The violet rift. The way reality had screamed when it opened.
I'd been trying not to think about it.
Nora turned back to me. "Sebastian."
I met her gaze.
"How did it bring us here?"
The forest felt closer suddenly.
Denser.
Like it was leaning in to listen.
I hesitated.
And in that hesitation, my mind betrayed me, dragging up memories I'd been shoving down since the moment I woke up.
Pages.
Chapters.
Scenes burned into my brain from a life that no longer existed.
The novel.
Volume three.
Liam and his cohort.
An expedition gone wrong.
A planet that wasn't supposed to exist anymore.
An abandoned world.
Ruled once by a goddess.
I saw it all again, vivid and terrible.
The name.
The description.
The footnote that had chilled me even back then.
I exhaled slowly.
"There's a theory," I said carefully, "that certain entities don't travel through space."
Nora tilted her head slightly. "Go on."
"They fold it," I continued. "Or… bypass it entirely. Not by moving bodies, but by moving frames of reference."
Her eyes narrowed. "Explain."
I searched for words that weren't the truth but circled close enough to it.
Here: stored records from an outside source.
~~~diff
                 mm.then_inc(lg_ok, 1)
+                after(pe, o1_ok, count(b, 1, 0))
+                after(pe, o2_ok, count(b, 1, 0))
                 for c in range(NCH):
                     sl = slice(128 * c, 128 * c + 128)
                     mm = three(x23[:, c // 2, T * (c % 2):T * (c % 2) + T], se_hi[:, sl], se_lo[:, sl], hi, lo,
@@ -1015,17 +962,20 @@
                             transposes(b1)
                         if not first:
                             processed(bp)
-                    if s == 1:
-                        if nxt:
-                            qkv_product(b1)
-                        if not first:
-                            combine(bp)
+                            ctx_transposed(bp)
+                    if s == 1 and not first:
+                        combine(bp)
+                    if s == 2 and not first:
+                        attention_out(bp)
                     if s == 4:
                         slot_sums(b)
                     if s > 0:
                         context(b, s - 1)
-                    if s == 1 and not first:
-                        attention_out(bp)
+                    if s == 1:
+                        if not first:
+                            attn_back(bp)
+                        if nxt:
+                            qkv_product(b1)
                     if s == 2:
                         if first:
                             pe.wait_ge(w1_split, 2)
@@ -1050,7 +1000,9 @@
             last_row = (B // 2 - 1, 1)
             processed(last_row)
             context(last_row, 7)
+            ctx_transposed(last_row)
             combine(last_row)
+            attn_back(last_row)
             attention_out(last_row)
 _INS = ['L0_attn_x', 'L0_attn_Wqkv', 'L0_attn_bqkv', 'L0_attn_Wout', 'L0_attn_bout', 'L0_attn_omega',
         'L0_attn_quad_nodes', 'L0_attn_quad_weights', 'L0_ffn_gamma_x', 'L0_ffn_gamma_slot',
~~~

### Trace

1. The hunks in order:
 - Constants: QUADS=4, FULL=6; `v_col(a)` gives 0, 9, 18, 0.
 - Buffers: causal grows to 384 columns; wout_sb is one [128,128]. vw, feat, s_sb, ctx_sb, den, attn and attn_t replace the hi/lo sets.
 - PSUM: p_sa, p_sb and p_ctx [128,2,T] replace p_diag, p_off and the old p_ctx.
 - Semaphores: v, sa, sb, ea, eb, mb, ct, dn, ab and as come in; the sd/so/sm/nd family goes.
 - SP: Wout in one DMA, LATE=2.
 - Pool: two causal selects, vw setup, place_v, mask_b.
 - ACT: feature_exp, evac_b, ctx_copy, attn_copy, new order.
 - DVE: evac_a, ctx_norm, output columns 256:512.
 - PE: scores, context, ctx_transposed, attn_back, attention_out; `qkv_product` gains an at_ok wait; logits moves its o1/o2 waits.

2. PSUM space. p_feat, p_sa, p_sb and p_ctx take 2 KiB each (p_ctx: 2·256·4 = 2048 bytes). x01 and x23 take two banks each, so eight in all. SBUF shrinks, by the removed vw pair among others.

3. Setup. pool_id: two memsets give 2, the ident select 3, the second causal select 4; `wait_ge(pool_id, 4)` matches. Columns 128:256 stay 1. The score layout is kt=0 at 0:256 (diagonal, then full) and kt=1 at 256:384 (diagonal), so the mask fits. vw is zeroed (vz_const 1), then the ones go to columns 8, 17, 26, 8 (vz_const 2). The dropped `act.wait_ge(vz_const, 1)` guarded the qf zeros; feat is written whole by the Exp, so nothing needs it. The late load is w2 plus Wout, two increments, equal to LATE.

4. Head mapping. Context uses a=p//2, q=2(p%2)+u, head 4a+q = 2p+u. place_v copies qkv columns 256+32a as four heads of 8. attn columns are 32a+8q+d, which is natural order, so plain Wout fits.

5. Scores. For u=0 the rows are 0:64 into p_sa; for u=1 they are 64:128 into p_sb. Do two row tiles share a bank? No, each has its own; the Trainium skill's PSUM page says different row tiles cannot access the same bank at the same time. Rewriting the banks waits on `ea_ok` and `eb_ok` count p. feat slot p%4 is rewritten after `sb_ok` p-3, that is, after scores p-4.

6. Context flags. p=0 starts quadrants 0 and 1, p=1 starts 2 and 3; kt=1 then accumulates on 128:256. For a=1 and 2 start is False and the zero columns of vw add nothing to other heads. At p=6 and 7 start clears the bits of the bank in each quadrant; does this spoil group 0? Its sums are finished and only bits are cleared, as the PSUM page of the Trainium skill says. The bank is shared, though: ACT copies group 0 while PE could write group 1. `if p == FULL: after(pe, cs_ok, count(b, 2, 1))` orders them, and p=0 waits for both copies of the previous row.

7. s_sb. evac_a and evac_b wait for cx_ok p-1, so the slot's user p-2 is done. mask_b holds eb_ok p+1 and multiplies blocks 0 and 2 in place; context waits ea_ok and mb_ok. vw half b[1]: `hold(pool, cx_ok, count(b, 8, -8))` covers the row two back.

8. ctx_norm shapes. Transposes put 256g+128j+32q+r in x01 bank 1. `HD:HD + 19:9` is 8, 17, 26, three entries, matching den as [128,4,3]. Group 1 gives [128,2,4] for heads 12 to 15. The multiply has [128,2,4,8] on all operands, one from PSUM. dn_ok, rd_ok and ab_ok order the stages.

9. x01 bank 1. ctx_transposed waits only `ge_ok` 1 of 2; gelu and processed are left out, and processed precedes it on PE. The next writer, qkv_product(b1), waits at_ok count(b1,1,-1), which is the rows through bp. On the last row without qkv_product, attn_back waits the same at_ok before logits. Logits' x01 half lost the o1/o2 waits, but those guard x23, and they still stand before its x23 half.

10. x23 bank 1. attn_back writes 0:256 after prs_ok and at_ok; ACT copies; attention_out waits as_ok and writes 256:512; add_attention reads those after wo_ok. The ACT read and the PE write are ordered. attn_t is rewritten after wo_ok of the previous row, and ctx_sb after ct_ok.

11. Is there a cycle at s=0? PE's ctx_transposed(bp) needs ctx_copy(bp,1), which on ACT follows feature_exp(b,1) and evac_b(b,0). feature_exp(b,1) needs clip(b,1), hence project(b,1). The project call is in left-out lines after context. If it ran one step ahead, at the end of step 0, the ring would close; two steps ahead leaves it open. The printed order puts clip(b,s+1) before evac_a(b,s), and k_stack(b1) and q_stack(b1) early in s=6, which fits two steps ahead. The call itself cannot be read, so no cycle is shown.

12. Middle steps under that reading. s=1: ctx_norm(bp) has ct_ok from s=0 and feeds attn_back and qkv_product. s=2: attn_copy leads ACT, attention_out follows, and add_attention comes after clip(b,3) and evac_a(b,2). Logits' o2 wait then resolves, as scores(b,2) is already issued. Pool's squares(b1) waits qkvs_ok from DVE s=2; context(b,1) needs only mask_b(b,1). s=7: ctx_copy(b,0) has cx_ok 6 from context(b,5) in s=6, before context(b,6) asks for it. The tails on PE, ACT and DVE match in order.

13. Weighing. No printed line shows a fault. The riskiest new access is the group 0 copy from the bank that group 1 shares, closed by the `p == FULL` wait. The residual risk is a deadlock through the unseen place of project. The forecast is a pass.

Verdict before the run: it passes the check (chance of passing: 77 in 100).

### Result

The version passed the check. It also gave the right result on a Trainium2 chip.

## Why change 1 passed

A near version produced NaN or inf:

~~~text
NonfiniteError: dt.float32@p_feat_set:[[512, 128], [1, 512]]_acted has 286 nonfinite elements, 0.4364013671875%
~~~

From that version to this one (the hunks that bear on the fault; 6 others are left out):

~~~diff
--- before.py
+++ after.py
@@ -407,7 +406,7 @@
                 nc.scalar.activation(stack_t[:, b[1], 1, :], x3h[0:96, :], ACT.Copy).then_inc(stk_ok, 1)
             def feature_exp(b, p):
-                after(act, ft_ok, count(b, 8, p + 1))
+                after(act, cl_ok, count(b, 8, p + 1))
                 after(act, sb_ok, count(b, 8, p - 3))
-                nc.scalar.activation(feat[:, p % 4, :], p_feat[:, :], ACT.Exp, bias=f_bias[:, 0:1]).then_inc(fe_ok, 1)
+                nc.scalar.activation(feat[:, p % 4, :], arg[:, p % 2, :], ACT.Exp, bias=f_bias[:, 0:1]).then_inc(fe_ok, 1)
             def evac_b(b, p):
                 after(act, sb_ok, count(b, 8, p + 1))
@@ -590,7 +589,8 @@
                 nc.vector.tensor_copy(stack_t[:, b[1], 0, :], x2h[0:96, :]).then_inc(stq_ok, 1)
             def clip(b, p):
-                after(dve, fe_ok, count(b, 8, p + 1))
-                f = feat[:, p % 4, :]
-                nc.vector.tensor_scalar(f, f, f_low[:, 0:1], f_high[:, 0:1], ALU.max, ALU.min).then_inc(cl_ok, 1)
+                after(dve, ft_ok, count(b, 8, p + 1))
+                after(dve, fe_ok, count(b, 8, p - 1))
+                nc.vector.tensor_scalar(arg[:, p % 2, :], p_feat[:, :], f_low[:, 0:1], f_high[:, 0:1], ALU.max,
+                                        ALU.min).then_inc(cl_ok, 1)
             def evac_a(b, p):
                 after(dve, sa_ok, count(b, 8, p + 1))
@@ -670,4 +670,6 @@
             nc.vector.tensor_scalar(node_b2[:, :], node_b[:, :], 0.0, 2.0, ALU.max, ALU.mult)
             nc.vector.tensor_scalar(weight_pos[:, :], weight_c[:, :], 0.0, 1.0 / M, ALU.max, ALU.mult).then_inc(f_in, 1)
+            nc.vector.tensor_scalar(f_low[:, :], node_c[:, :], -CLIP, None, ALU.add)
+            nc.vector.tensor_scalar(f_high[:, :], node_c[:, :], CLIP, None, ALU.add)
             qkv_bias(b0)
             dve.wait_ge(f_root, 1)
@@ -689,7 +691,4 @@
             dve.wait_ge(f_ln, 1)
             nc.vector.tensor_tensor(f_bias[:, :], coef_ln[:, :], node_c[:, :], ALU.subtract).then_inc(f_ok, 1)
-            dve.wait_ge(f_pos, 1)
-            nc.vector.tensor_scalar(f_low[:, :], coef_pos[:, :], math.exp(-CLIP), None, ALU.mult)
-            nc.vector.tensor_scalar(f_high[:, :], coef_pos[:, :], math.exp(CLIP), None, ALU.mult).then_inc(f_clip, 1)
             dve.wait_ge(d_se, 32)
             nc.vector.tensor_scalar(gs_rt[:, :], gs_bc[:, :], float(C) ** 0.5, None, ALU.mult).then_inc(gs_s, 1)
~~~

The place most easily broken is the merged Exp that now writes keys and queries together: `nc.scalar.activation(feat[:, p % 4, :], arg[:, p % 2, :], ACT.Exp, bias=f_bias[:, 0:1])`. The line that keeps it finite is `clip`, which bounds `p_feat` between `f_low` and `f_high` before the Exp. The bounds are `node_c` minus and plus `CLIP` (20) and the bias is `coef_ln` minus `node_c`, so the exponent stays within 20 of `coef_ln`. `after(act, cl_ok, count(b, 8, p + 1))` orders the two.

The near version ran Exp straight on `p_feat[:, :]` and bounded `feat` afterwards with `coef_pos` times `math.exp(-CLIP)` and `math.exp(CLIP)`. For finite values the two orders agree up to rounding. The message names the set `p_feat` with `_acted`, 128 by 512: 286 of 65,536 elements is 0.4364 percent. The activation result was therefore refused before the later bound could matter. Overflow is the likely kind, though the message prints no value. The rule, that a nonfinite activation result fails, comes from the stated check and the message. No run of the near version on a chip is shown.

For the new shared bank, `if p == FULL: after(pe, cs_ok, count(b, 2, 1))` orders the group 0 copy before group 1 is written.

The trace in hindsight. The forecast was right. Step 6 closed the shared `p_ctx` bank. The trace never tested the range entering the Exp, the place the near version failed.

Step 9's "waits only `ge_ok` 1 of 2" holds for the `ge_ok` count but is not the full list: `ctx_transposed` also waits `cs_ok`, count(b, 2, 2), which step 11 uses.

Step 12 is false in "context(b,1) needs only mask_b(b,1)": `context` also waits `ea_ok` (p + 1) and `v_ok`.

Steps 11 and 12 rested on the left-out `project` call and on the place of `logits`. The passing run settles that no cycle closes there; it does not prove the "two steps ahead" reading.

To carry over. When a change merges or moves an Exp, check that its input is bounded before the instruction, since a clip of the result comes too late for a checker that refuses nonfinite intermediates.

"If reality is layered," I said, "then distance stops being a factor. You don't cross space, you step sideways."
Nora went still.
"That's not magic," she said softly.
"No," I agreed. "It's not."
Her fingers flexed unconsciously. "That's divine authority."
I didn't respond.
Because she was right.
This planet hadn't been reached by spellcraft or technology.
It had been claimed.
Once.
Long ago.
By the Goddess of Nature, Lysandra.
A world overflowing with life.
Untouched.
Sacred.
Until something had gone horribly wrong.
She had vanished, her angels fell, the other gods attacked, eager to claim a piece of this planet that once overflowed with life.
I remembered the description.
Unholy abominations stitched from beasts and divinity.
Forests that grew endlessly, unchecked by natural cycles.
Angel corpses half-buried in roots, wings fossilized into the earth.
A dead god's garden, left to fester.
I swallowed.
"If my guess is right," I said slowly, "then we didn't get here because of some cosmic coincidence."
Nora's voice was barely above a whisper. "Then how?"
"There is a high chance it was the Order," I said.
"The Order of Nowhere."
The silence that followed was heavy.
Nora looked out over the forest again, eyes distant, calculating.
"This world," she said slowly, "would be outside the jurisdiction of every empire."
"Yes."
"Outside the protection of divine laws."
"Yes."
"And outside," she finished, "any reasonable chance of rescue."
I didn't argue.
She closed her eyes briefly, exhaled, then opened them again, sharper than before.
"One more question," she said.
I tensed.
This was the one.
The question that had been clawing at the back of my skull since the moment I woke up in the mud.
The one I hadn't wanted to voice.
She looked directly at me.
"If that entity could bring us here," she said, "what does that imply about the power of the Order?"
My heart sank.
Because if the answer I thought I knew was correct...
Then we weren't just stranded.
I opened my mouth to answer.
And the forest, once again, seemed to hold its breath. And our adventure was about to get a whole lot harder.